However, only 7% of these discounted offers were accepted as sellers continued to hold firm.
Offers made at least 5% under the asking price remain less common than pre-Covid times however.
Last month, 39% of all offers were at least 5% under the asking price, up from 22% a year ago. However, this figure is lower than in April 2019 when 40% of all offers were hoping for the same discount.
Bigger discounts are less likely to be accepted too - just 12% of the offers made at least 10% below the asking price were accepted by the seller last month, compared to 13% in April 2019.
The average home sold in England & Wales in April achieved 99.0% of its asking price, the third strongest figure recorded in any April since 2009, according to the figures.

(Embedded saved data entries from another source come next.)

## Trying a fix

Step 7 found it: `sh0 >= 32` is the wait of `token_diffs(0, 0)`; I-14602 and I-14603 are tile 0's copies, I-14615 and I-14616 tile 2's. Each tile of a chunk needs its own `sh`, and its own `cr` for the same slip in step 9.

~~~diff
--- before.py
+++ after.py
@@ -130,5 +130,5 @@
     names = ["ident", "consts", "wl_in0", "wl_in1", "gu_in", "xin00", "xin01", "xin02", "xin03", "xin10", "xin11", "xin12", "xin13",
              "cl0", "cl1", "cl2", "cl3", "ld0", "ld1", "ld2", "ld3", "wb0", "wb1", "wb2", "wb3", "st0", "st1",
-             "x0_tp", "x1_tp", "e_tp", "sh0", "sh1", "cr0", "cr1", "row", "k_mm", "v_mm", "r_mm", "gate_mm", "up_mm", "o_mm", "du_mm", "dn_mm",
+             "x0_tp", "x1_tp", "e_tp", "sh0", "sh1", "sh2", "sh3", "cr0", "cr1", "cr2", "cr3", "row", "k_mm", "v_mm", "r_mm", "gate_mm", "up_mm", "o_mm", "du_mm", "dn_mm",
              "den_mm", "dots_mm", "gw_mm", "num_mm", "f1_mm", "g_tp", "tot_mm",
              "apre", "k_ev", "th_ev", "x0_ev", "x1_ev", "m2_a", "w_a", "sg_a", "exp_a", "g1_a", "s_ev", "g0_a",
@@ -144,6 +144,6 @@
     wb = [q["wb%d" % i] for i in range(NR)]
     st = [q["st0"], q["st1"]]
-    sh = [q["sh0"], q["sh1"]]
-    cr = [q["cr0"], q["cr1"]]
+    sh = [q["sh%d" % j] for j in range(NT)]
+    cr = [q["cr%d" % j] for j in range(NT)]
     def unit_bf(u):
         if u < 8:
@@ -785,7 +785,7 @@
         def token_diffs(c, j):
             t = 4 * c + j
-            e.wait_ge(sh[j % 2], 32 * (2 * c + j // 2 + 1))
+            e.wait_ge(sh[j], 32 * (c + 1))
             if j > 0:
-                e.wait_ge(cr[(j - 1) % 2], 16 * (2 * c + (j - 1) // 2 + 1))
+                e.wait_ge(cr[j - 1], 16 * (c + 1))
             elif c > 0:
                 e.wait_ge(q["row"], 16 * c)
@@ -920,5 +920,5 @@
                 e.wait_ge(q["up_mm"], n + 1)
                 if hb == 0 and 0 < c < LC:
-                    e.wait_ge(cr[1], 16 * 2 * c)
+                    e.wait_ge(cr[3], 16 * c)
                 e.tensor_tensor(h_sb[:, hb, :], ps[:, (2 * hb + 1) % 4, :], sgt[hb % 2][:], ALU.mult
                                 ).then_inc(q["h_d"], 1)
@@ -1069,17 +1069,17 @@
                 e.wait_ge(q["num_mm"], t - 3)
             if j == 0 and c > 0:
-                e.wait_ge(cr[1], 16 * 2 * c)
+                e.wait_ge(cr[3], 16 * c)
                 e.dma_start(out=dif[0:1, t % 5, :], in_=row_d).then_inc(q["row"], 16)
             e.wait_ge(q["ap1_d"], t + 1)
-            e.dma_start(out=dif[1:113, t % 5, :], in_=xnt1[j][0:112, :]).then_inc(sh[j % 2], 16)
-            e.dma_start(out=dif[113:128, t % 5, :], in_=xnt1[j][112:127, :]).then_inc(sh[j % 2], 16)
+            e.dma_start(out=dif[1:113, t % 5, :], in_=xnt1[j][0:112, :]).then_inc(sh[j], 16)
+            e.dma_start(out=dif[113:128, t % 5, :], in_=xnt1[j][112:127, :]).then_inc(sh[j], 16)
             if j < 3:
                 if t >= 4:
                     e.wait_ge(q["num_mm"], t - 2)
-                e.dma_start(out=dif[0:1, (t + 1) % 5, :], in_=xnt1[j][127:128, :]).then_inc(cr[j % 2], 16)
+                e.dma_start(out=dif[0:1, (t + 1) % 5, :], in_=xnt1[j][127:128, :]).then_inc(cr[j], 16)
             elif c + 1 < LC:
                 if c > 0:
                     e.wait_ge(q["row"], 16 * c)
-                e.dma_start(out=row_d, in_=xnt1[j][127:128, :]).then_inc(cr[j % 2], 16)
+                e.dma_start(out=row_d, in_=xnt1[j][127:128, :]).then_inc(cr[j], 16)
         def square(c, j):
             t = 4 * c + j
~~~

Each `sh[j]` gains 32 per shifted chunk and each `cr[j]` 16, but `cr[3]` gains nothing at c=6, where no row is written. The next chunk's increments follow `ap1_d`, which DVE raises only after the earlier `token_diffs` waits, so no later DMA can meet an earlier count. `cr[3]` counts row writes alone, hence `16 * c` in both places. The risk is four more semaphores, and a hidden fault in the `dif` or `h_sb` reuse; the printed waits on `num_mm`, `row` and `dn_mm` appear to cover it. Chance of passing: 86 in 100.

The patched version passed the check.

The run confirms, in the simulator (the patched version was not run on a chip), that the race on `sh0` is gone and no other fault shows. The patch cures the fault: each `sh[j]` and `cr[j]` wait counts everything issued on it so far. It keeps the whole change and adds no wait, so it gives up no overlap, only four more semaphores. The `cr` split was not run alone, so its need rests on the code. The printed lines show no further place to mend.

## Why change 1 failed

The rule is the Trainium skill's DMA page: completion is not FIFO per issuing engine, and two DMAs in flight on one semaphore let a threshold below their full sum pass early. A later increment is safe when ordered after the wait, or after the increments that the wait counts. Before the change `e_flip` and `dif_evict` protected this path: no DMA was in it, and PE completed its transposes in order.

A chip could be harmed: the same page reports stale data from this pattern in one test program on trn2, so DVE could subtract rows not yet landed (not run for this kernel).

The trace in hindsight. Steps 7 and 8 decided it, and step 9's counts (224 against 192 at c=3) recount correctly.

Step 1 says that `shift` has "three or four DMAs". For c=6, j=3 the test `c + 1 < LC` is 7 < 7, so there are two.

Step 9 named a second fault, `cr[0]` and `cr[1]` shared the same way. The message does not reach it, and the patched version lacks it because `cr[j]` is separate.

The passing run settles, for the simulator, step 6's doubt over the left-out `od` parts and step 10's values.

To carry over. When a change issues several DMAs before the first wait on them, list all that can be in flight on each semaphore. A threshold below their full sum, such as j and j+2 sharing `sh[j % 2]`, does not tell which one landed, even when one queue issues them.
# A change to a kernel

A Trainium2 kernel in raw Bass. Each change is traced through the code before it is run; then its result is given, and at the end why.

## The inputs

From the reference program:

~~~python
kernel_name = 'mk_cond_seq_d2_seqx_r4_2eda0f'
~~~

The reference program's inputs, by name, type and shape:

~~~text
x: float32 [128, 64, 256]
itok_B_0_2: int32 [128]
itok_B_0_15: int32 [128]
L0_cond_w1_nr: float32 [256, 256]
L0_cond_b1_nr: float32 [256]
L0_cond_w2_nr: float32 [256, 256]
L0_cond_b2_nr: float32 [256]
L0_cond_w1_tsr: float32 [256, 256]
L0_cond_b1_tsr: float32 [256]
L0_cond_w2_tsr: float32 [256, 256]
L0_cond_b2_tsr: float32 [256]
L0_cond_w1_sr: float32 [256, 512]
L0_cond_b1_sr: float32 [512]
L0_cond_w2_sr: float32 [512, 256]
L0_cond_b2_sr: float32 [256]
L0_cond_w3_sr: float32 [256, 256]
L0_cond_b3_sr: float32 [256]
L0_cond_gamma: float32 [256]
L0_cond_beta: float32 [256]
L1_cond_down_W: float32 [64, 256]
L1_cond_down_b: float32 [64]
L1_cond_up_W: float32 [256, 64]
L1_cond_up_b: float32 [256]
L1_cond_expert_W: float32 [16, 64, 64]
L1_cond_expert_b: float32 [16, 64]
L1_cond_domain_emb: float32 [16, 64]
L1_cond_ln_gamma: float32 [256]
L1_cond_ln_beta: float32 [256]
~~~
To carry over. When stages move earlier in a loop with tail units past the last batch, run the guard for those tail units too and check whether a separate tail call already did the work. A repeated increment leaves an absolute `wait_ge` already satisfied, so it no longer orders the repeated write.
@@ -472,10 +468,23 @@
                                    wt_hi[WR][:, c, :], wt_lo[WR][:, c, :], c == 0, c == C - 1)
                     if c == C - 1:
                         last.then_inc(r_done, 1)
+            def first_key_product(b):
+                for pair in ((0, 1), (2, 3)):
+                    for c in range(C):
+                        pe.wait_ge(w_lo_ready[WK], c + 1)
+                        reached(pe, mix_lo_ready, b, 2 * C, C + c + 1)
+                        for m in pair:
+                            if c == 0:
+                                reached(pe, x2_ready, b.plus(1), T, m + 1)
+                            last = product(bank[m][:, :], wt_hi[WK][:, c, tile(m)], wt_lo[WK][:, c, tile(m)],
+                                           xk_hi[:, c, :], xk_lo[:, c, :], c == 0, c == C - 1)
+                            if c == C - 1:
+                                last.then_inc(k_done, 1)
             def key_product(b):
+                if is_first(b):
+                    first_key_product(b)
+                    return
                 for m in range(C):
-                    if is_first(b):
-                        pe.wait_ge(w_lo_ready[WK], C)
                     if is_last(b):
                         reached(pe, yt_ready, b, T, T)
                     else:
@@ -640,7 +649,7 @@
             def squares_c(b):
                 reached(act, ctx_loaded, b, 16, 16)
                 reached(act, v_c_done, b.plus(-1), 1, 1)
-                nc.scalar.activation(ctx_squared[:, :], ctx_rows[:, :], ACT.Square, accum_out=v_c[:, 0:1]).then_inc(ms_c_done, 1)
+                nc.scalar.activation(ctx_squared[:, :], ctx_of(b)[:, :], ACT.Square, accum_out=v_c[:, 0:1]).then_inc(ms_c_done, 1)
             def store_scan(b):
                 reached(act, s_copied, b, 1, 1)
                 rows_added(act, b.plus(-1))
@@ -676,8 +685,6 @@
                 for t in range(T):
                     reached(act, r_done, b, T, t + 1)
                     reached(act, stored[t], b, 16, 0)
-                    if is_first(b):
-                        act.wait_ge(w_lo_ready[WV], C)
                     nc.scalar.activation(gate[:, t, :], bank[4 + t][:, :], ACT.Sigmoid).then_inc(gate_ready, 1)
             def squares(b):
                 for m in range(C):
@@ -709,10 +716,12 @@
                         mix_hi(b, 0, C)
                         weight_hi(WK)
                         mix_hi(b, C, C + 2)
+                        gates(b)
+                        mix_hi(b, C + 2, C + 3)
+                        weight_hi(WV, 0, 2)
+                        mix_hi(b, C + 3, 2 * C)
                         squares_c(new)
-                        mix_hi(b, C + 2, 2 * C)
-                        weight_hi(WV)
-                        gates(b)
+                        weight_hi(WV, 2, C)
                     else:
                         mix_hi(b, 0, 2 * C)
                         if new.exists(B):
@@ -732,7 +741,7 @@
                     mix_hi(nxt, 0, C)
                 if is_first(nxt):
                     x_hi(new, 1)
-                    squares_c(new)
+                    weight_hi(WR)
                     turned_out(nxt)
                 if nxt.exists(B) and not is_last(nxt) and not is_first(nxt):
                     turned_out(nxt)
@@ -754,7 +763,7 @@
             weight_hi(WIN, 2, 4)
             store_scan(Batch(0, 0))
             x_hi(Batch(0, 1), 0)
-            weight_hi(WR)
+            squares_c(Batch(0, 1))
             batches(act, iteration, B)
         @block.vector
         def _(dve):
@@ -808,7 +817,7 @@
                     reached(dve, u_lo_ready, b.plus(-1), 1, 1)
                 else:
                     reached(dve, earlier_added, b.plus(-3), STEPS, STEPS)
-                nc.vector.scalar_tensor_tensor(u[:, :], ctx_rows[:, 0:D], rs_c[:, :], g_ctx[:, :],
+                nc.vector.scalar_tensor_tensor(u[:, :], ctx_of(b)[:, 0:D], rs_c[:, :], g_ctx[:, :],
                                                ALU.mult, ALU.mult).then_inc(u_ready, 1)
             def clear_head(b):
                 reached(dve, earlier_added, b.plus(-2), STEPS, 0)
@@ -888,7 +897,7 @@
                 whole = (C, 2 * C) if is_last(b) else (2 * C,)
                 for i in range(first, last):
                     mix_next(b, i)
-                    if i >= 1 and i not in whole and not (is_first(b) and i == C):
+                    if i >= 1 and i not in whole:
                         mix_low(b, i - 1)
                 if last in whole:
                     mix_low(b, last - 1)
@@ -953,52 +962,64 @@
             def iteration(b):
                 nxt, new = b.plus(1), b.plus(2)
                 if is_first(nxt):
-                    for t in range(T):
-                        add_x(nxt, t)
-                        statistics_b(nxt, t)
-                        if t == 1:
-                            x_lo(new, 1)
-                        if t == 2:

While this is down year-on-year, sellers continue to achieve closer to their asking price than they did pre-Covid, Hamptons said.
Back in April 2019, the average seller sold their home for 98.1% of its asking price.
Consequently, 26% of homes sold in England & Wales last month sold above their asking price, the highest share since October 2022 and up from 17% in April 2019.
The uptick in asking to achieved prices has been driven by first-time buyers and investors, the agent said.
Last month the average investor paid 100.1% of the asking price for a property in England & Wales. This makes them the only group who paid over the asking price on average.
Meanwhile the average first-time buyer paid 99.7% of the asking price in April, up from 99.3% in March, as lower mortgage rates boosted their buying power.
On a regional basis, the three Northern regions saw the biggest uptick in achieved prices. Here, the average seller achieved 99.9% of their asking price in April, up from 99.2% in March.
Meanwhile affordability constraints in the South meant that asking to achieved prices only ticked up by 0.1% month-on-month to average 98.6% in April. Wales, the region that’s seen some of the strongest price growth over the last few years, saw asking to achieved figures slip by 0.4% month-on-month.
While the average home in Great Britain took 49 days to sell in April, up from 28 days in April 2022 and 40 days in April 2023, generally this year’s sellers have found a buyer quite quickly, Hamptons claims.
Of all the homes that came onto the market so far this year, 23% sold within two weeks, the same proportion as in 2019.
This means that sellers are as likely to sell their home within 14 days as they were in April 2019. However, homes are taking longer to sell than last year when a peak of 41% of homes that came onto the market in April 2021 sold within two weeks.
Homes listed at £1m+ have bucked the trend. Last month, a record one in four homes in this category that came onto the market sold within two weeks, up from 23% in April 2022 and 9% in April 2019. The average £1m+ home that sold last month came onto the market 51 days previous, 42 days quicker than the same time in 2019.
Last month, 48% of homes sold following a £1 or more price reduction in England and Wales, up from 27% in April 2022 and 44% in April 2019. However, a third of these homes came onto the market before the New Year.
Sellers who listed their home in 2023 have been less likely to reduce their asking price than pre-Covid. 31% of all homes that came onto the market this year sold following a price reduction, lower than the 43% of homes listed and sold within the first four months of 2019.
There’s a clear North-South divide for price reductions. While homes in the South are still more likely to be sold following a price cut, the increase in price reductions over the last month has been driven by Northern regions.
The share of homes sold following a price reduction in the North East, North West and Yorkshire & the Humber rose to 45% in April, up from 41% in March. Whereas 50% of homes in the four Southern regions last month were sold following a price reduction, slightly down from 51% in March.
Aneisha Beveridge, head of research at Hamptons, said: “A single-digit annual increase in the number of new homes coming onto the market has not been enough to push stock levels to the point where the scales are tipped in favour of buyers.
“While there are more buyers putting in cheeky offers than a year ago, the majority are unsuccessful. Rather, sellers are sticking to their guns and are holding out for a figure which is closer to their asking price than in any April pre-2021.
“The £1m plus market has held up a little better. Cash has played an increasingly important role in this sector of the market and has insulated buyers from interest rate rises the like of which haven’t been seen for nearly two decades.
“This all points towards a major price correction looking increasingly unlikely in 2023.
“Rather, we expect activity to track 2019 levels throughout the remainder of the year as the market treads a more sustainable path."